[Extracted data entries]
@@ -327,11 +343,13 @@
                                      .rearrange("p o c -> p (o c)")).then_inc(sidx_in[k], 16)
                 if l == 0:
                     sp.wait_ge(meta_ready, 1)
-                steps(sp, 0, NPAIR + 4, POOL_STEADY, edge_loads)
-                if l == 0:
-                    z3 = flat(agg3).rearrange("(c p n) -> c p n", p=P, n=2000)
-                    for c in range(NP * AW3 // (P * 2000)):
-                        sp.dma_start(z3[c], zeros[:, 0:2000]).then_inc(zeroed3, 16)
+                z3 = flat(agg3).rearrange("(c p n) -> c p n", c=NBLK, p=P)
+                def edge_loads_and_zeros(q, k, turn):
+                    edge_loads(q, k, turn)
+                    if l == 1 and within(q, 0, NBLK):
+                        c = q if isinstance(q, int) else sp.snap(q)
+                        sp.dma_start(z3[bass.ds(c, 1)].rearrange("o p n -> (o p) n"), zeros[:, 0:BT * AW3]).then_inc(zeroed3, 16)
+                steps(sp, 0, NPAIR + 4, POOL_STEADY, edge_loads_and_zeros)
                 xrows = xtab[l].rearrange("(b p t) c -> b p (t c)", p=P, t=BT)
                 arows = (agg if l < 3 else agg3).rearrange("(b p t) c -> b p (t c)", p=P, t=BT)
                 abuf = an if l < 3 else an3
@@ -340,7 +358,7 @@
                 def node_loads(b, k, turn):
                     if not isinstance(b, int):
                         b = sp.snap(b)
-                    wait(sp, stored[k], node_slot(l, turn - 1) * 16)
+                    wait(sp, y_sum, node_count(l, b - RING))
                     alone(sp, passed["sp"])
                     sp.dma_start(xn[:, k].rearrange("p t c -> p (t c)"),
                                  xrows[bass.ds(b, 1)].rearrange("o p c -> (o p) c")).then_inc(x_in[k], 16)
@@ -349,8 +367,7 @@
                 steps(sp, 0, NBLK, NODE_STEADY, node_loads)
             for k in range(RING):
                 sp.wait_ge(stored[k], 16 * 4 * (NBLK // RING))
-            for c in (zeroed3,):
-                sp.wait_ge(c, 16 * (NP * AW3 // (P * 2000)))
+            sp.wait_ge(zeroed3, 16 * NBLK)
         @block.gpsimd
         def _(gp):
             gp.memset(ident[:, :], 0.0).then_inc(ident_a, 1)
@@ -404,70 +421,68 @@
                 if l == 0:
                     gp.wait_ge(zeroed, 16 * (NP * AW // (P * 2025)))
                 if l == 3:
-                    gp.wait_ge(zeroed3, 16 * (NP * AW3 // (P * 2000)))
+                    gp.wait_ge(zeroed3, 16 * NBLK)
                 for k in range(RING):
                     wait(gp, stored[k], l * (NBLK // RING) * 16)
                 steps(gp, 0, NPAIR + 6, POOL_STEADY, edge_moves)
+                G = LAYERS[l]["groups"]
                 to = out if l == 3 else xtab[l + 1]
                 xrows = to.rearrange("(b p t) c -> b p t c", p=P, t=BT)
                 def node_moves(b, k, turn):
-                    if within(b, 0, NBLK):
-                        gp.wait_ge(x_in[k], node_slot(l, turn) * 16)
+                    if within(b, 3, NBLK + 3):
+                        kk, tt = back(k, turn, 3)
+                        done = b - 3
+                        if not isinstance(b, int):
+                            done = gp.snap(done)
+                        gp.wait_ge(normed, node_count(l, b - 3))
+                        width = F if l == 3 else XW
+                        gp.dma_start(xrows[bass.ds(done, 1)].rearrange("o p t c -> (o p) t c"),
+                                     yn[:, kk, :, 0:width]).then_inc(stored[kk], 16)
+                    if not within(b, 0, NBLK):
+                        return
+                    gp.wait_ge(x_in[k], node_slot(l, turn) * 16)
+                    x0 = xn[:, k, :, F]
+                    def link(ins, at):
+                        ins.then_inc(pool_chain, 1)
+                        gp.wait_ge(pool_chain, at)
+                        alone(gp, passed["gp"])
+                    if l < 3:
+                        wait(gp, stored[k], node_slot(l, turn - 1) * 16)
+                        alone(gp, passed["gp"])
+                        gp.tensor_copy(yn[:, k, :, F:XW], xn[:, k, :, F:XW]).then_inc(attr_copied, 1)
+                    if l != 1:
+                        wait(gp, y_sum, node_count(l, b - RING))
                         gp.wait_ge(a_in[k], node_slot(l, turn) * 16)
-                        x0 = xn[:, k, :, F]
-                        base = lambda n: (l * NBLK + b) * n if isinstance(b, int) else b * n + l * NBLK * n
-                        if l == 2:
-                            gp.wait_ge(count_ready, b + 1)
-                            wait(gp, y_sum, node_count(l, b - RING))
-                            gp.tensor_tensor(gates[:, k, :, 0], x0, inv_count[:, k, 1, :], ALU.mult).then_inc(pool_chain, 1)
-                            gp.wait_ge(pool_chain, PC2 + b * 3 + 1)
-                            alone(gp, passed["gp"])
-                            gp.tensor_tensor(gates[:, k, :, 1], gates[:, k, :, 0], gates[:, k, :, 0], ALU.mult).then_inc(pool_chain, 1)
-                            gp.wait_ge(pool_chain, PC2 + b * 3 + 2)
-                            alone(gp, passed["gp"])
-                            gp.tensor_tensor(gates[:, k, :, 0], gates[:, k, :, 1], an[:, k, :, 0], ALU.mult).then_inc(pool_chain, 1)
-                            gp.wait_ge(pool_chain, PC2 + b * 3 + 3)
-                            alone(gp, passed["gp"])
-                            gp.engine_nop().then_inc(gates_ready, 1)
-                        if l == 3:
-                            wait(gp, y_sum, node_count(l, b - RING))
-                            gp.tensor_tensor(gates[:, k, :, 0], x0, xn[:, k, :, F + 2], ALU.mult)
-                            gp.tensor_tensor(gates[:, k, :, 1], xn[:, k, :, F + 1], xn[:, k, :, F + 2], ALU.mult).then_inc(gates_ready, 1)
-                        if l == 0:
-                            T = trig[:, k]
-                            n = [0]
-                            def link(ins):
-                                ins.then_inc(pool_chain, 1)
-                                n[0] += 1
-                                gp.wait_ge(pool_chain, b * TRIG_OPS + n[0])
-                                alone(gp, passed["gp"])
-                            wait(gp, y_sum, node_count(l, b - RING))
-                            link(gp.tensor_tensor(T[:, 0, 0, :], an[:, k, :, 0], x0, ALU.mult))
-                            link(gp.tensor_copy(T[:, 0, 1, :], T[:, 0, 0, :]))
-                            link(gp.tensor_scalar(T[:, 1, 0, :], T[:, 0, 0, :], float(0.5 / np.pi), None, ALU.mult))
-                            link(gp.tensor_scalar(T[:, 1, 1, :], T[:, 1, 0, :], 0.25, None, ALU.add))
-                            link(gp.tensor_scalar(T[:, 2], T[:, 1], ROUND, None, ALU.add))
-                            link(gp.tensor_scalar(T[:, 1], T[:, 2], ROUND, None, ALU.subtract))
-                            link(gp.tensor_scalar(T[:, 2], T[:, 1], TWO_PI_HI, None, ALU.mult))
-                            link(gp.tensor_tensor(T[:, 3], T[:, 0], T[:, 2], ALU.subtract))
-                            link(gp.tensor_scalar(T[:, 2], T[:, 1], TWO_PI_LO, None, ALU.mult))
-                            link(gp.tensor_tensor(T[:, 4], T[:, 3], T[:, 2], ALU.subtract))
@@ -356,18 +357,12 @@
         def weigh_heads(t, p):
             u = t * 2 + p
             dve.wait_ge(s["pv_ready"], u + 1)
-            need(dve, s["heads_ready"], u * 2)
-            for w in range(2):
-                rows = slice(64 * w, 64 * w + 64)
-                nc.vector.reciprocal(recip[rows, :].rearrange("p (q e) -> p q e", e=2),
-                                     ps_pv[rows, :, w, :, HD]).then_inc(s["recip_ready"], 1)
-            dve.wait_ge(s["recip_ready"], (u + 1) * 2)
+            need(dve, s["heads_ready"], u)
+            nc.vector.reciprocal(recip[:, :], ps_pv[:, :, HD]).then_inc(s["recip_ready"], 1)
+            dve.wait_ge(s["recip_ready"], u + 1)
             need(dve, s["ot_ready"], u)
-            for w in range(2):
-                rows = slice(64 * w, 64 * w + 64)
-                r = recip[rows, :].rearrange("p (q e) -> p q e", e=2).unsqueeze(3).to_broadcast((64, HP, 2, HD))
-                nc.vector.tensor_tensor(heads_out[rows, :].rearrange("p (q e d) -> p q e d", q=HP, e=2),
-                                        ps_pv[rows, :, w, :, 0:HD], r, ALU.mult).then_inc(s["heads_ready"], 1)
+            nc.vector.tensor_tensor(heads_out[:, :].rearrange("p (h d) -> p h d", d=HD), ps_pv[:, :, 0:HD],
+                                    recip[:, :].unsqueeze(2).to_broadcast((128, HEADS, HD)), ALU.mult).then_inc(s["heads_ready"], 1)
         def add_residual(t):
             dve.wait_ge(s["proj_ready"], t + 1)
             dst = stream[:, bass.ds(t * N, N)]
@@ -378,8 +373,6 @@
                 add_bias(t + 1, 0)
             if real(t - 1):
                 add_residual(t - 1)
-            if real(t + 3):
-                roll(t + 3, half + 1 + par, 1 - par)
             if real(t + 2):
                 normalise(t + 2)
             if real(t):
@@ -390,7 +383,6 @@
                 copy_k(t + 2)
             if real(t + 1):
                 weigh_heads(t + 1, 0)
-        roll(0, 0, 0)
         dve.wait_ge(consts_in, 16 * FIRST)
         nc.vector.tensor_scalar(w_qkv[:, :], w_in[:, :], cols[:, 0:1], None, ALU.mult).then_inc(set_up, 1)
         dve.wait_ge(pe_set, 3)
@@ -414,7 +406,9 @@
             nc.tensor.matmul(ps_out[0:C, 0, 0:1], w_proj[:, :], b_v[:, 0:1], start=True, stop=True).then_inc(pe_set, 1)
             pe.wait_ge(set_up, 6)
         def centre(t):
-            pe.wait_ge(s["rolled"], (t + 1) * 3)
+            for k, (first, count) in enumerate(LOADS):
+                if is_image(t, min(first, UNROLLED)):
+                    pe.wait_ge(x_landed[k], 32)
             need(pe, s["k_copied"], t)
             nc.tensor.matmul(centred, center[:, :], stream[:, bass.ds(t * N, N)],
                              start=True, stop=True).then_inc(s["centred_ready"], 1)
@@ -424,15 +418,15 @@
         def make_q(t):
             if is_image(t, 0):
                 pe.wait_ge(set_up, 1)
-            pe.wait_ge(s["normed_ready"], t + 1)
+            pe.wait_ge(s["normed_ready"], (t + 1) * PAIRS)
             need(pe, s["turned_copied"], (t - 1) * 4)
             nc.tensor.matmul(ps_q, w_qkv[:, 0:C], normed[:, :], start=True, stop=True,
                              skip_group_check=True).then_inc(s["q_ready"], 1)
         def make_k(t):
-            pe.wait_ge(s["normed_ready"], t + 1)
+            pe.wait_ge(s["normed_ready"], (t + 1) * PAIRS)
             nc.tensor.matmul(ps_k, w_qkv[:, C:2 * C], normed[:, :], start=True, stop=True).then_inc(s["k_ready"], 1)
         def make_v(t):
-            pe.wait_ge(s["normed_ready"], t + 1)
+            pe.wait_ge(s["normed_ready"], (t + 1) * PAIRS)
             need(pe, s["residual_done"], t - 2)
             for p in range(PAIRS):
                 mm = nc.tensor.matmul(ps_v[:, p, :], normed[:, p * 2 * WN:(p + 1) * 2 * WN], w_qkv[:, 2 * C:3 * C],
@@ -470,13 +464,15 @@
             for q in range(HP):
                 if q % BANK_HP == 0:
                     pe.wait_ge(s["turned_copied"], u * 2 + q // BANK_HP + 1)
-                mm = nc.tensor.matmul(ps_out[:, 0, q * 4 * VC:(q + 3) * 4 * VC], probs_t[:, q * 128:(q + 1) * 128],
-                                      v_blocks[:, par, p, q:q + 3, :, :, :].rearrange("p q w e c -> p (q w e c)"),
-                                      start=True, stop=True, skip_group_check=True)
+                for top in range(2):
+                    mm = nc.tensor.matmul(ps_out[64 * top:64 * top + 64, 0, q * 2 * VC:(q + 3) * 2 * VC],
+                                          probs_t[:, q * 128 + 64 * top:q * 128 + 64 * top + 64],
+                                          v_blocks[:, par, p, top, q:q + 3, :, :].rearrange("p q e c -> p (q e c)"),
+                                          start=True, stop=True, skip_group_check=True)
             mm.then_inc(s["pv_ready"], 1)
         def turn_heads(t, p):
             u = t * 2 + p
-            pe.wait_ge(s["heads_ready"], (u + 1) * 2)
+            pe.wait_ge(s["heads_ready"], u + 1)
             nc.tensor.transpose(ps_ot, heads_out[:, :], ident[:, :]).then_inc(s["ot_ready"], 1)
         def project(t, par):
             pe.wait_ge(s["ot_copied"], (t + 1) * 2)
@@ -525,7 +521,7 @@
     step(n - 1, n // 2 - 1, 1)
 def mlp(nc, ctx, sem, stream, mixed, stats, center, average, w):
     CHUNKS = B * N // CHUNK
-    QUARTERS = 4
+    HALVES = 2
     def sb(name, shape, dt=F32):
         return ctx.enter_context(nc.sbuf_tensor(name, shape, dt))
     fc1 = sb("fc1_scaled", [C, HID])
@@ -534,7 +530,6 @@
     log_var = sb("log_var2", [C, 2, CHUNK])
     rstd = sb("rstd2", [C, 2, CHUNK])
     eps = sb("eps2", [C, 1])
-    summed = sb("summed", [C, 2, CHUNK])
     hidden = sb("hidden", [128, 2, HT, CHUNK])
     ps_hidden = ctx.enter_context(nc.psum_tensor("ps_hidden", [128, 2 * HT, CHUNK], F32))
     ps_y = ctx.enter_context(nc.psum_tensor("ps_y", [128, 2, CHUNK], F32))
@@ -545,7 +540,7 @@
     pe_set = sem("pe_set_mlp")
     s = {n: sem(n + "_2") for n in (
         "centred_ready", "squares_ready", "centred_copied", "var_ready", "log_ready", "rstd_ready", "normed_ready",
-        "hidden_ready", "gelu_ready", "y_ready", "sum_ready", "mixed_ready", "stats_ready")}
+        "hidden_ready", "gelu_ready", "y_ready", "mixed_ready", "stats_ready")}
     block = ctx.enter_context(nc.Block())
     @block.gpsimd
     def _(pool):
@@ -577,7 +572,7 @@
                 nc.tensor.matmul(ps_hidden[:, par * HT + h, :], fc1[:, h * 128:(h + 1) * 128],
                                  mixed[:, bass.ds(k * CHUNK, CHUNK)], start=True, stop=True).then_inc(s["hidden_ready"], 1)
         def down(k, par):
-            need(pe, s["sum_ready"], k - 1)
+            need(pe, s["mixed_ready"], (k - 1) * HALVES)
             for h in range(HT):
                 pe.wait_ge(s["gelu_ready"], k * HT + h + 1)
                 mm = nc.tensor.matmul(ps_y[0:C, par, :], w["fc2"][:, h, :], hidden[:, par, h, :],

→ PROBLEM DESCRIPTION:
When you reach the line holding "-390,7 +383,6 @@" in the records above, begin reproducing exactly, stop after the line holding "BANK_HP + 1)", and output nothing else.

→ THE COMPLETED TASK:
@@ -390,7 +383,6 @@
                 copy_k(t + 2)
             if real(t + 1):
                 weigh_heads(t + 1, 0)
-        roll(0, 0, 0)
         dve.wait_ge(consts_in, 16 * FIRST)
         nc.vector.tensor_scalar(w_qkv[:, :], w_in[:, :], cols[:, 0:1], None, ALU.mult).then_inc(set_up, 1)
         dve.wait_ge(pe_set, 3)
@@ -414,7 +406,9 @@
             nc.tensor.matmul(ps_out[0:C, 0, 0:1], w_proj[:, :], b_v[:, 0:1], start=True, stop=True).then_inc(pe_set, 1)
             pe.wait_ge(set_up, 6)
         def centre(t):
-            pe.wait_ge(s["rolled"], (t + 1) * 3)
+            for k, (first, count) in enumerate(LOADS):
+                if is_image(t, min(first, UNROLLED)):
+                    pe.wait_ge(x_landed[k], 32)
             need(pe, s["k_copied"], t)
             nc.tensor.matmul(centred, center[:, :], stream[:, bass.ds(t * N, N)],
                              start=True, stop=True).then_inc(s["centred_ready"], 1)
@@ -424,15 +418,15 @@
         def make_q(t):
             if is_image(t, 0):
                 pe.wait_ge(set_up, 1)
-            pe.wait_ge(s["normed_ready"], t + 1)
+            pe.wait_ge(s["normed_ready"], (t + 1) * PAIRS)
             need(pe, s["turned_copied"], (t - 1) * 4)
             nc.tensor.matmul(ps_q, w_qkv[:, 0:C], normed[:, :], start=True, stop=True,
                              skip_group_check=True).then_inc(s["q_ready"], 1)
         def make_k(t):
-            pe.wait_ge(s["normed_ready"], t + 1)
+            pe.wait_ge(s["normed_ready"], (t + 1) * PAIRS)
             nc.tensor.matmul(ps_k, w_qkv[:, C:2 * C], normed[:, :], start=True, stop=True).then_inc(s["k_ready"], 1)
         def make_v(t):
-            pe.wait_ge(s["normed_ready"], t + 1)
+            pe.wait_ge(s["normed_ready"], (t + 1) * PAIRS)
             need(pe, s["residual_done"], t - 2)
             for p in range(PAIRS):
                 mm = nc.tensor.matmul(ps_v[:, p, :], normed[:, p * 2 * WN:(p + 1) * 2 * WN], w_qkv[:, 2 * C:3 * C],
@@ -470,13 +464,15 @@
             for q in range(HP):
                 if q % BANK_HP == 0:
                     pe.wait_ge(s["turned_copied"], u * 2 + q // BANK_HP + 1)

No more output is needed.